Ritsumeikan Asia Pacific University



Special Lecture by Mr. AKASAKA Kiyotaka, former UN Under-Secretary-General for Communications and Public Information:


Aug 1, 2013

On Friday, July 19, 2013, the former UN Under-Secretary-General for Communications and Public Information, AKASAKA Kiyotaka, delivered a special lecture to an audience of APU students based on his 40+ year career at the Japanese Ministry of Foreign Affairs and numerous international organizations. Mr. AKASAKA is the current President of the Foreign Press Center/Japan.

Entitled “An invitation to work for international organizations”, Mr. AKASAKA introduced what it is like to work for organizations such as the UN, the OECD, the WTO and the WHO – all of which Mr. AKASAKA has career experience with. The purpose of Mr. AKASAKA’s lecture was to encourage more Japanese students to think about careers in international organizations where Japanese are currently underrepresented, such as the UN and WHO. “Working with the WHO gave me a level of job satisfaction unlike any other profession. I remember administering polio vaccinations to children in Myanmar. Seeing their smiling faces and knowing that they would not have to worry about debilitating diseases like polio gave me such a fulfilling feeling”.  
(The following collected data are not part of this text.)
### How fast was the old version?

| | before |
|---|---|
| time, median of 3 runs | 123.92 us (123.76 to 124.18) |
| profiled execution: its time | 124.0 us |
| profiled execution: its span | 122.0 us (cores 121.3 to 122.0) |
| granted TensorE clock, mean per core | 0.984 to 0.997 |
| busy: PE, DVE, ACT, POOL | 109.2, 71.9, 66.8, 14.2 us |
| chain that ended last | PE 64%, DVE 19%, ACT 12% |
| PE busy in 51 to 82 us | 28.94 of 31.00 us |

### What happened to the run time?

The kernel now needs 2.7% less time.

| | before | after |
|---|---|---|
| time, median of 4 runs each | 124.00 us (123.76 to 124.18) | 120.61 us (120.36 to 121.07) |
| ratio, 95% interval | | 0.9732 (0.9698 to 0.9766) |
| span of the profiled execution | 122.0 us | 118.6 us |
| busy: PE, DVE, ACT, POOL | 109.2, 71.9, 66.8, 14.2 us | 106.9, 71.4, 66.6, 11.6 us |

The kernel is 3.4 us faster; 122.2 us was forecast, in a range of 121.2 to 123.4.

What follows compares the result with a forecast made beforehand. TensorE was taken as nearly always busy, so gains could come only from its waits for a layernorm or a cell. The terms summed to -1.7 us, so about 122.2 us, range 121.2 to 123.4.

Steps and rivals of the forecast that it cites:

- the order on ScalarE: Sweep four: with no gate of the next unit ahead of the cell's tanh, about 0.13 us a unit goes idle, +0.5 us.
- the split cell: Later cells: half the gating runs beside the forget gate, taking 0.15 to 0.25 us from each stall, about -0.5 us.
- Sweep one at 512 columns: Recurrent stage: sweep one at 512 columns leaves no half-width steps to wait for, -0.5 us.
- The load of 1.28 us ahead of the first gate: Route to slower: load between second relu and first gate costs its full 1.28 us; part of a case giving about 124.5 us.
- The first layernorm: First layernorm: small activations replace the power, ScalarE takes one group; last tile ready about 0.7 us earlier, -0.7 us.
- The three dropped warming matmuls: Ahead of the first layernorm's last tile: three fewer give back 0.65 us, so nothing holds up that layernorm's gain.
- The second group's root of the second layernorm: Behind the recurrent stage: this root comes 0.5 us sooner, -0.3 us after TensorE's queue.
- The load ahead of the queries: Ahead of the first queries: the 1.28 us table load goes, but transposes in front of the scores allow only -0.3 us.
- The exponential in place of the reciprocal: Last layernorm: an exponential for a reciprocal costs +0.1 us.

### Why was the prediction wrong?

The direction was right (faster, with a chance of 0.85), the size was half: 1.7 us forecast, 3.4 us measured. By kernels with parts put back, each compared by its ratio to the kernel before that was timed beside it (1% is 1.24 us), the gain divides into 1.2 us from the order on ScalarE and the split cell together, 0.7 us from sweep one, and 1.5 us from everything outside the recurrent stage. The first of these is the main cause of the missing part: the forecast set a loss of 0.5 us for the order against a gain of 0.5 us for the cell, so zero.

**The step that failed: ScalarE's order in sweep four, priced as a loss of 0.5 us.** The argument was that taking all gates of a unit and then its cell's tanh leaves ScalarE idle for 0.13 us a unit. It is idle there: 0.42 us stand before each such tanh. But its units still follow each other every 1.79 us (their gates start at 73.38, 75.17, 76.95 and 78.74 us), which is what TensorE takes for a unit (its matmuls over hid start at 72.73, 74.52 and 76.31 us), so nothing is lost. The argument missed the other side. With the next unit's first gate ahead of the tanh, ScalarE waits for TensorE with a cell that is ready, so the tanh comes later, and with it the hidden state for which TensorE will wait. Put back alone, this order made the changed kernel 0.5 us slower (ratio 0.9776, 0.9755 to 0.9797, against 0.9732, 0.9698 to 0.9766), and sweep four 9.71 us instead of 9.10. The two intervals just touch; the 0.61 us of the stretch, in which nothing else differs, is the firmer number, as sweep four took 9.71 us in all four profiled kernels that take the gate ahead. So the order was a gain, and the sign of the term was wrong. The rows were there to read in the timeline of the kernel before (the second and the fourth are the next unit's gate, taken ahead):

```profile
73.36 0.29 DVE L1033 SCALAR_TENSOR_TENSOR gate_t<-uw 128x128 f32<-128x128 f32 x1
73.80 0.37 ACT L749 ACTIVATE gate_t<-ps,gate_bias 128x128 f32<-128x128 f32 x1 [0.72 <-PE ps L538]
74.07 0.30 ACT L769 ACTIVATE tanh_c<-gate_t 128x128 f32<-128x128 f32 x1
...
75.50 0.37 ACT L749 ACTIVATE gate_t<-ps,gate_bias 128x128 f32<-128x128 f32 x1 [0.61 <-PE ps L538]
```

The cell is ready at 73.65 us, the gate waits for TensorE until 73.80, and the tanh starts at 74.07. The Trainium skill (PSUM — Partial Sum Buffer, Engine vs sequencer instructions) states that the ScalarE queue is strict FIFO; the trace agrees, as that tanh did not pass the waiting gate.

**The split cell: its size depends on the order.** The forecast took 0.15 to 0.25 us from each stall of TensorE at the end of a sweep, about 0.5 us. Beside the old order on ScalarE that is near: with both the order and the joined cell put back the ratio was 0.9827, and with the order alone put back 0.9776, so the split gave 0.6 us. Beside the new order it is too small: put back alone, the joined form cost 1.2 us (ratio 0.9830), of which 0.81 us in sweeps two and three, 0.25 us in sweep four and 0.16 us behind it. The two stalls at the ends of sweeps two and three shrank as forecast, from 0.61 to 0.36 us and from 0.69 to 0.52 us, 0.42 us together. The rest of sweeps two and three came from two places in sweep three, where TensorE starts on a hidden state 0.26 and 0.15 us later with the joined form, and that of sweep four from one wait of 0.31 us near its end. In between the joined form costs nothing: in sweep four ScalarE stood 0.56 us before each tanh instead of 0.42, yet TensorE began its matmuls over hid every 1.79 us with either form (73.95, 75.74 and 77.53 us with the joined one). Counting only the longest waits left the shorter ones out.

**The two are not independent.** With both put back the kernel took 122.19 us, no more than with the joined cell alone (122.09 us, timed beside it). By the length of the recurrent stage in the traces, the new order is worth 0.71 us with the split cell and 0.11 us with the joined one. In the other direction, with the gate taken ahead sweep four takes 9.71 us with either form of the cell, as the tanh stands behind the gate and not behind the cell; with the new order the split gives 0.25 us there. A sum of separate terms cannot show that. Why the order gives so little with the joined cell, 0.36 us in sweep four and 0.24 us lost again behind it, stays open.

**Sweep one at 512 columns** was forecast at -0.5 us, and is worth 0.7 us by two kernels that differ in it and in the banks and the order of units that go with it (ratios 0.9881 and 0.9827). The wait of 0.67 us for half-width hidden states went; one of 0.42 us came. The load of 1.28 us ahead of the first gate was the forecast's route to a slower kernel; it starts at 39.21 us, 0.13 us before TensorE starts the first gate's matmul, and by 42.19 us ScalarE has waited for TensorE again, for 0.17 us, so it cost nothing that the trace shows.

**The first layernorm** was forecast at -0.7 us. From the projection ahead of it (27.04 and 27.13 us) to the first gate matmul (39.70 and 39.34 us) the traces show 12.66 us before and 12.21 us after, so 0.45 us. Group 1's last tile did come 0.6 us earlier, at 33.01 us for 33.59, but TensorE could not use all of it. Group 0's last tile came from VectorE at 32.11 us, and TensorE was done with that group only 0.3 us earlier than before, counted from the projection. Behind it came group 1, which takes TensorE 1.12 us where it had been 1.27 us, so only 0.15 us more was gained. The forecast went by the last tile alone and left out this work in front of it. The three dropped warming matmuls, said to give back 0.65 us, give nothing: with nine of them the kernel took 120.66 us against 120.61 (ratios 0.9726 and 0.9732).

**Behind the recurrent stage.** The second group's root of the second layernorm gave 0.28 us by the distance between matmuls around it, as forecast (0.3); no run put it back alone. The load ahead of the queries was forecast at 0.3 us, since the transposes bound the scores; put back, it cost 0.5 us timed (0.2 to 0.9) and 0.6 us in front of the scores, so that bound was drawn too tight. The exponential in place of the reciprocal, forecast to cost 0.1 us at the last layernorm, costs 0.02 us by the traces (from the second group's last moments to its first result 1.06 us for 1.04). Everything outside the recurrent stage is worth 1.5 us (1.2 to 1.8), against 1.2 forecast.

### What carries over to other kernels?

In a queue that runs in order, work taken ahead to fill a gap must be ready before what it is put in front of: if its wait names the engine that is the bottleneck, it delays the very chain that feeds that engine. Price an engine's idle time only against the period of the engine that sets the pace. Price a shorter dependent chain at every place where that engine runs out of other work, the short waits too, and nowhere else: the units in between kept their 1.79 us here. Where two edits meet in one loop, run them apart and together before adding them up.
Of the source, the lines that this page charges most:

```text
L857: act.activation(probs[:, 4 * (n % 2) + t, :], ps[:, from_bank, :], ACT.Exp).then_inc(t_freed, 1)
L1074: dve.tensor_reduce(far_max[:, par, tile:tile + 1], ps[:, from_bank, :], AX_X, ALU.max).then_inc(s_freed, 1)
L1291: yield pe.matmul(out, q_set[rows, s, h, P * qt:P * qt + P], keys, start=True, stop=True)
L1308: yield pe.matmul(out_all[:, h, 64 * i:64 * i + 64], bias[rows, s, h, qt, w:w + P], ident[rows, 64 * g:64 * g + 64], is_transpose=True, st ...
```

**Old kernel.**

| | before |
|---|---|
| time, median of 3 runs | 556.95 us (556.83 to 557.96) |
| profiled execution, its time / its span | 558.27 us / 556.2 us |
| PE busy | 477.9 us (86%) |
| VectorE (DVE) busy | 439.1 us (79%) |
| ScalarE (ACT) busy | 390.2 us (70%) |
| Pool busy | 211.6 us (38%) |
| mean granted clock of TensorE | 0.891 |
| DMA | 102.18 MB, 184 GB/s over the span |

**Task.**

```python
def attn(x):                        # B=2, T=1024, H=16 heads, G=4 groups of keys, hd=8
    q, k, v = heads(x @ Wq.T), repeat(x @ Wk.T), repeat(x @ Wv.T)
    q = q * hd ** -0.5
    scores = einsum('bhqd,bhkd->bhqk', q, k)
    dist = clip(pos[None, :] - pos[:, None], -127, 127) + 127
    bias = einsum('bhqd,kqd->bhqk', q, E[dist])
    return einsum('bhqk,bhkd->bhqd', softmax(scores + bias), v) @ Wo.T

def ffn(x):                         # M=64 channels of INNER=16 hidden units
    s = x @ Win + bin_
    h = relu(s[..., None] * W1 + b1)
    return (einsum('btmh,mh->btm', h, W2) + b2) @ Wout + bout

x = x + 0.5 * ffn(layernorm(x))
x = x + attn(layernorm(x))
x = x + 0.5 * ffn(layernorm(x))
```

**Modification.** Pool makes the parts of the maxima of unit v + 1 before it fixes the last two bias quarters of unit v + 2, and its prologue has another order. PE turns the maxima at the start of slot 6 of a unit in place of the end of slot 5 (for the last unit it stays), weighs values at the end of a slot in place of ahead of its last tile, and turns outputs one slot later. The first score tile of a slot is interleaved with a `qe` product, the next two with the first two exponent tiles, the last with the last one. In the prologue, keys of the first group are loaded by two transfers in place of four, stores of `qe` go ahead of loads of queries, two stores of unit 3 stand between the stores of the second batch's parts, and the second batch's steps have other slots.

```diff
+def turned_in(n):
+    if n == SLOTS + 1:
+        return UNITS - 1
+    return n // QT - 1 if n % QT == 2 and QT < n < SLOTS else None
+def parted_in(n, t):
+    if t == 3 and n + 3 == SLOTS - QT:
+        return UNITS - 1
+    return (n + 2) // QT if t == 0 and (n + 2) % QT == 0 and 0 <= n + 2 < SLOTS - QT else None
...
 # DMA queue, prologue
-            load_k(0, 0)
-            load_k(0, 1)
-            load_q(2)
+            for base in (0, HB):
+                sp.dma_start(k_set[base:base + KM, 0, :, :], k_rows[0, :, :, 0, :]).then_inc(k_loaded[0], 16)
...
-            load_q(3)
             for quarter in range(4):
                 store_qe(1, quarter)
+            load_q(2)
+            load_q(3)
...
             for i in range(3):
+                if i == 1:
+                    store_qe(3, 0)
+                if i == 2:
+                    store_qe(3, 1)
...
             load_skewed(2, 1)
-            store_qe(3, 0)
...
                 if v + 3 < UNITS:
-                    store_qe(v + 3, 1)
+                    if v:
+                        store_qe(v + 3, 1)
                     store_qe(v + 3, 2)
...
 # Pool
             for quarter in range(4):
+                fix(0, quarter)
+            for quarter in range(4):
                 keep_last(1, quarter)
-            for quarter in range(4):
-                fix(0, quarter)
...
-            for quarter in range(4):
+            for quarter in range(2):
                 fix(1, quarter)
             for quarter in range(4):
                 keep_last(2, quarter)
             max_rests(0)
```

Reflecting on his time at GATT (forerunner of the WTO) and the UN, Mr. AKASAKA commented that “In these organizations you have the opportunity to work towards worthy ideals, such as trade liberalization, and the global common good. You have the chance to apply your skills through negotiating with fellow experts, writing critical reports about major economic powerhouses like the USA, and much more. People working for the UN are specialists that have come together from around the world with a shared vision of doing good for vulnerable people in need around the globe. You can help to affect real change – you won’t regret it”.

Following his speech, Mr. AKASAKA opened the floor to questions. In response to a question about the kind of qualities candidates must have to work in international organizations, Mr. AKASAKA replied: “Of course you must have the necessary qualifications, but you also need energy and enthusiasm. You need to be able to sustain your enthusiasm and energy levels towards achieving whatever mission or dream it is that you want to achieve”.  

One of APU’s central aims is to produce graduates who can contribute to the development of the Asia Pacific Region and the global community. The opportunity to hear first-hand from a veteran of international relations on the global stage no doubt fuelled many students’ motivation to pursue similar careers.